Nonstress-graded lumber is used where structural failure is unlikely or its consequences not catastrophic. Not that strength is unimportant, but grading is based on size and appearance. The grades may be numbered or terms like “construction,” (equivalent to No. 1) “standard,” (No. 2) and “utility” (No. 3) may be used. Typical uses for No. 1 are as siding, shelving and panelling. The lower grades are used for wall and roof sheathing, subfloors, and concrete forms. The lower the grade, the more knots, knotholes, and other defects. Certain products have their own nonstress-graded grades; for lath, for example, there is a No. 1 and a No. 2 lath grade.
The goal of stress-grading is that all the lumber in a single grade will have similar mechanical properties; it is principally used for dimension lumber such as two-by-fours. Unlike the appearance and nonstess grades, a single set of standards for stress-graded lumber applies across the United States, the National Grading Rule–which helps to ensure that a wood-framed house built to a particular set of plans won't collapse no matter where in the country it is built. Stress grades are either visual or mechanical. The visual grades are assigned by visual inspection. The inspector assesses how much the defects that can be seen detract from the strength the wood would have if it was defect-free. The mechanical grades are assigned by testing the wood in a machine; lumber so graded may be marked MSR (machine stress rated).

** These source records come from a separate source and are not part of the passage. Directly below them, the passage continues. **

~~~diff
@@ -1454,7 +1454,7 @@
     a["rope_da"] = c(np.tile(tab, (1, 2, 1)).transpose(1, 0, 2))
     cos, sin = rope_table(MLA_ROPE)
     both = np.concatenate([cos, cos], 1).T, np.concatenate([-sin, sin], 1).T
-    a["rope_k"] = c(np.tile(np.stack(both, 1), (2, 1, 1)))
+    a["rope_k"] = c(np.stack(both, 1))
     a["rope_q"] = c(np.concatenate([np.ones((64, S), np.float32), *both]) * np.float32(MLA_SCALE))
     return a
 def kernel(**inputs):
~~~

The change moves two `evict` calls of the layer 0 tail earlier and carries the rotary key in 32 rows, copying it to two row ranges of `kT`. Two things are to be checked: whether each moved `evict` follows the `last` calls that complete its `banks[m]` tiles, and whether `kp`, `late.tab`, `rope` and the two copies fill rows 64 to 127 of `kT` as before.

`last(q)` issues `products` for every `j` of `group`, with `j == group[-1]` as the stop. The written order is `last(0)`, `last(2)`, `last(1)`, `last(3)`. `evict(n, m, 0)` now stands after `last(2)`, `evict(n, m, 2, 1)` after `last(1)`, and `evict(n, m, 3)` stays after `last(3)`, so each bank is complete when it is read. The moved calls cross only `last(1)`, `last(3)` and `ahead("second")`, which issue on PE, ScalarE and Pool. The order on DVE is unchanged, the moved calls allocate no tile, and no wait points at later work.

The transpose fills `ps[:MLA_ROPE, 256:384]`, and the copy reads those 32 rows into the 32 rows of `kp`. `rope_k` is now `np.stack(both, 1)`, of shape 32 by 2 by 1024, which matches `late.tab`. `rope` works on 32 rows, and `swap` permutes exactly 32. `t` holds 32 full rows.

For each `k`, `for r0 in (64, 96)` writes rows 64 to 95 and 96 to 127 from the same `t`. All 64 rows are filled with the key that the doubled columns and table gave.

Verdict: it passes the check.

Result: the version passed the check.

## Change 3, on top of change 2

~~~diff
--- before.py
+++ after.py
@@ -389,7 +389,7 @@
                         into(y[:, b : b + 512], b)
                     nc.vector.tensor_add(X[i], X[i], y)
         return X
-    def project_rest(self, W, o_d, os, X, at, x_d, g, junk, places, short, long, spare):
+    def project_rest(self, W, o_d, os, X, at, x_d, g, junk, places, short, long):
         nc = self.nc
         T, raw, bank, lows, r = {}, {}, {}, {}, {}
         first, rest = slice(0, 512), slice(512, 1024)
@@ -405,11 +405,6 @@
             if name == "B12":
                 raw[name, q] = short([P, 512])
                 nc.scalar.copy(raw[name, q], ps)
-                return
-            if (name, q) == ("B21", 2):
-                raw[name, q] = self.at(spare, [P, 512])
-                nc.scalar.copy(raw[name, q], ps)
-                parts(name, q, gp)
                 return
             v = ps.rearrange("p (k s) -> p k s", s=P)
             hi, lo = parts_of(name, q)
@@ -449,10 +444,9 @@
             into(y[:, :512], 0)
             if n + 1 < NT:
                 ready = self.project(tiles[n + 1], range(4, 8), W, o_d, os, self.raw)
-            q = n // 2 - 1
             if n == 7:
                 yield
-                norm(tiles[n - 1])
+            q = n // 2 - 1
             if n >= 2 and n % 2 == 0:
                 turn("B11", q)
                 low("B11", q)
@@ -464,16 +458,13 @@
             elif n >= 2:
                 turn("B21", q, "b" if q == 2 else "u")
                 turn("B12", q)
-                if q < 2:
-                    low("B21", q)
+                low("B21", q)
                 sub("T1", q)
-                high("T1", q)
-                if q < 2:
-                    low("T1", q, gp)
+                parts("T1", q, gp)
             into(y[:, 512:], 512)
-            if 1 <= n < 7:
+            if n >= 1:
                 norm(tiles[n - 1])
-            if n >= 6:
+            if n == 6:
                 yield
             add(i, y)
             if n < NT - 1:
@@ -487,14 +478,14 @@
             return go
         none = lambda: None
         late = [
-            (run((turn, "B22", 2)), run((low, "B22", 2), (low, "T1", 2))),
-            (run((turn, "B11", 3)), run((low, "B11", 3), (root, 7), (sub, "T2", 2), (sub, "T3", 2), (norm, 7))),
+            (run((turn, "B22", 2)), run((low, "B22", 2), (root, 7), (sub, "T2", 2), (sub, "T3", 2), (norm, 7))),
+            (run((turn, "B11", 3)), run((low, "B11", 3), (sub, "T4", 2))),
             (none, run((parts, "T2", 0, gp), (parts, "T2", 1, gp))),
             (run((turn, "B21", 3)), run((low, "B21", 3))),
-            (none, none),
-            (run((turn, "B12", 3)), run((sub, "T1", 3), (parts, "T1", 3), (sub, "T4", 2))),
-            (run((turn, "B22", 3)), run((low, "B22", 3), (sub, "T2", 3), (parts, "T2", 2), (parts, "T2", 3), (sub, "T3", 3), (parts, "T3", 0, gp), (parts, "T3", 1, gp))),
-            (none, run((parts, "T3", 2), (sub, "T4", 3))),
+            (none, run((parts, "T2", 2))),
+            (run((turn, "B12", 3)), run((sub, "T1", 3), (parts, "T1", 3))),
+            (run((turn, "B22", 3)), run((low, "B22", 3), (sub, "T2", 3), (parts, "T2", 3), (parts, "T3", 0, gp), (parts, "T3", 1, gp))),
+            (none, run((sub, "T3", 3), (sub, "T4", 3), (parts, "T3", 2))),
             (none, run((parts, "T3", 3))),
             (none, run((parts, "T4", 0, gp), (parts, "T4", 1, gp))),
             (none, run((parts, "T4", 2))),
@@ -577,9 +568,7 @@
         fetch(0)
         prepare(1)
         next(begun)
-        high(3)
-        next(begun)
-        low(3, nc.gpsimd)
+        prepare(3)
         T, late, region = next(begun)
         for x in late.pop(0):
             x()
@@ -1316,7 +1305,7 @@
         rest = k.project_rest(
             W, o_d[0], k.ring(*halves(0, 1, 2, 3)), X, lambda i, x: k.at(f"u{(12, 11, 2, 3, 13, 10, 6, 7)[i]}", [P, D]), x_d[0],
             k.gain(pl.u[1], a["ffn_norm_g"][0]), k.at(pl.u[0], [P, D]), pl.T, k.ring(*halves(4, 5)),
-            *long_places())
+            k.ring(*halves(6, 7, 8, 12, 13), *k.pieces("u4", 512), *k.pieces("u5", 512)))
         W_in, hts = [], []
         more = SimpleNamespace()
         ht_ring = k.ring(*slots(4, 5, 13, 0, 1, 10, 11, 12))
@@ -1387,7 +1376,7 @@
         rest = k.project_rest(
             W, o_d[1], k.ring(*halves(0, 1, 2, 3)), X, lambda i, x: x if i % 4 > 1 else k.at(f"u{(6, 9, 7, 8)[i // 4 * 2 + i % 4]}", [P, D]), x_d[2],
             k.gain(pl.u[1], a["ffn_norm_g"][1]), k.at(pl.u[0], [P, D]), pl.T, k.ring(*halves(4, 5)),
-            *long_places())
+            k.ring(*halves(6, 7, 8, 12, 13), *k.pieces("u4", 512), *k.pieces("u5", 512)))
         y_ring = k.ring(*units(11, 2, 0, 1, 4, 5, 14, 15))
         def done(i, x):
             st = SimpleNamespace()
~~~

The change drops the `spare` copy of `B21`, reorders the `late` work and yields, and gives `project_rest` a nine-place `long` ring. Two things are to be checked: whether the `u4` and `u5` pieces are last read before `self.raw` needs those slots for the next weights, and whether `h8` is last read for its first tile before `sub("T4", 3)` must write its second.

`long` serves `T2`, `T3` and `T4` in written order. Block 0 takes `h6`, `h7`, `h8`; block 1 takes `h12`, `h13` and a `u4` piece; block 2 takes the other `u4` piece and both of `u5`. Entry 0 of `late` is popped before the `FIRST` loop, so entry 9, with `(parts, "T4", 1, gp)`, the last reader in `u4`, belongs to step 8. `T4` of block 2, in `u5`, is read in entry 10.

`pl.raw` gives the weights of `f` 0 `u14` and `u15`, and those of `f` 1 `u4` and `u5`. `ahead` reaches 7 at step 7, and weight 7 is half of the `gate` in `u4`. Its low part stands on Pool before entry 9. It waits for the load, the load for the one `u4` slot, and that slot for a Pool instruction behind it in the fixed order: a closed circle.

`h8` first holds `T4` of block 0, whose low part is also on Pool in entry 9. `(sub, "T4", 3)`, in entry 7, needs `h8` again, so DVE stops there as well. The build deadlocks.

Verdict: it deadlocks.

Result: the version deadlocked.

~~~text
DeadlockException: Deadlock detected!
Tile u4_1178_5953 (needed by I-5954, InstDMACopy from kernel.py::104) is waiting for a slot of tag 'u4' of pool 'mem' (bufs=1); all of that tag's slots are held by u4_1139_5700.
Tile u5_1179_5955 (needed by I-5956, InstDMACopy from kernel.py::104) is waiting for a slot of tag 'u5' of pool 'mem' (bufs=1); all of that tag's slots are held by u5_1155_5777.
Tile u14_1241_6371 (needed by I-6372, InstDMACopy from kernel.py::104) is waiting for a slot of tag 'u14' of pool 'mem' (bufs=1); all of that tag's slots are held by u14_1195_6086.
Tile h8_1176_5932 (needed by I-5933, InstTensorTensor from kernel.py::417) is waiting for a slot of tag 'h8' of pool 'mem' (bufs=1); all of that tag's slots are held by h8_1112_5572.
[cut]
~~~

The table below gives the names of the visual stress-graded grades and some idea of their mechanical properties. The bending strength ratio compares the strength requirement for the grade with that of a piece of wood of the same size and species having no visible strength-reducing characteristics.
|Classification||Grade Name||Bending strength|
wood 2 – 4 inches thick and 4 inches wide
|Structural Light Framing
wood 2 – 4 inches thick and 2 – 4 inches wide
Structural Joists & Planks
wood 2 – 4 inches thick and 6 inches or more wide
wood 2 – 4 inches thick and 2 – 4 inches wide
So if you're putting up a shelf in the garden shed to hold that old VW engine you're planning to restore some day, it's probably not a good idea to use Utility grade two-by-fours, even though you don't care what the shelf looks like.
The American Lumber Standard requires softwood to have a moisture content of 19% or less, which is indicated by the mark S-DRY, for surfaced dry. Some other markings are
KD, kiln dried (in southern pine, KD indicates 15% maximum moisture);
S-GRN, surfaced green, moisture content of more than 19% when the lumber was surfaced;
PAD, partially air dry.
Lumber grades often indicate which sides have been surfaced. “S4S”, for example, means surfaced 4 sides and “S&E” means surfaced on 1 side and 1 edge.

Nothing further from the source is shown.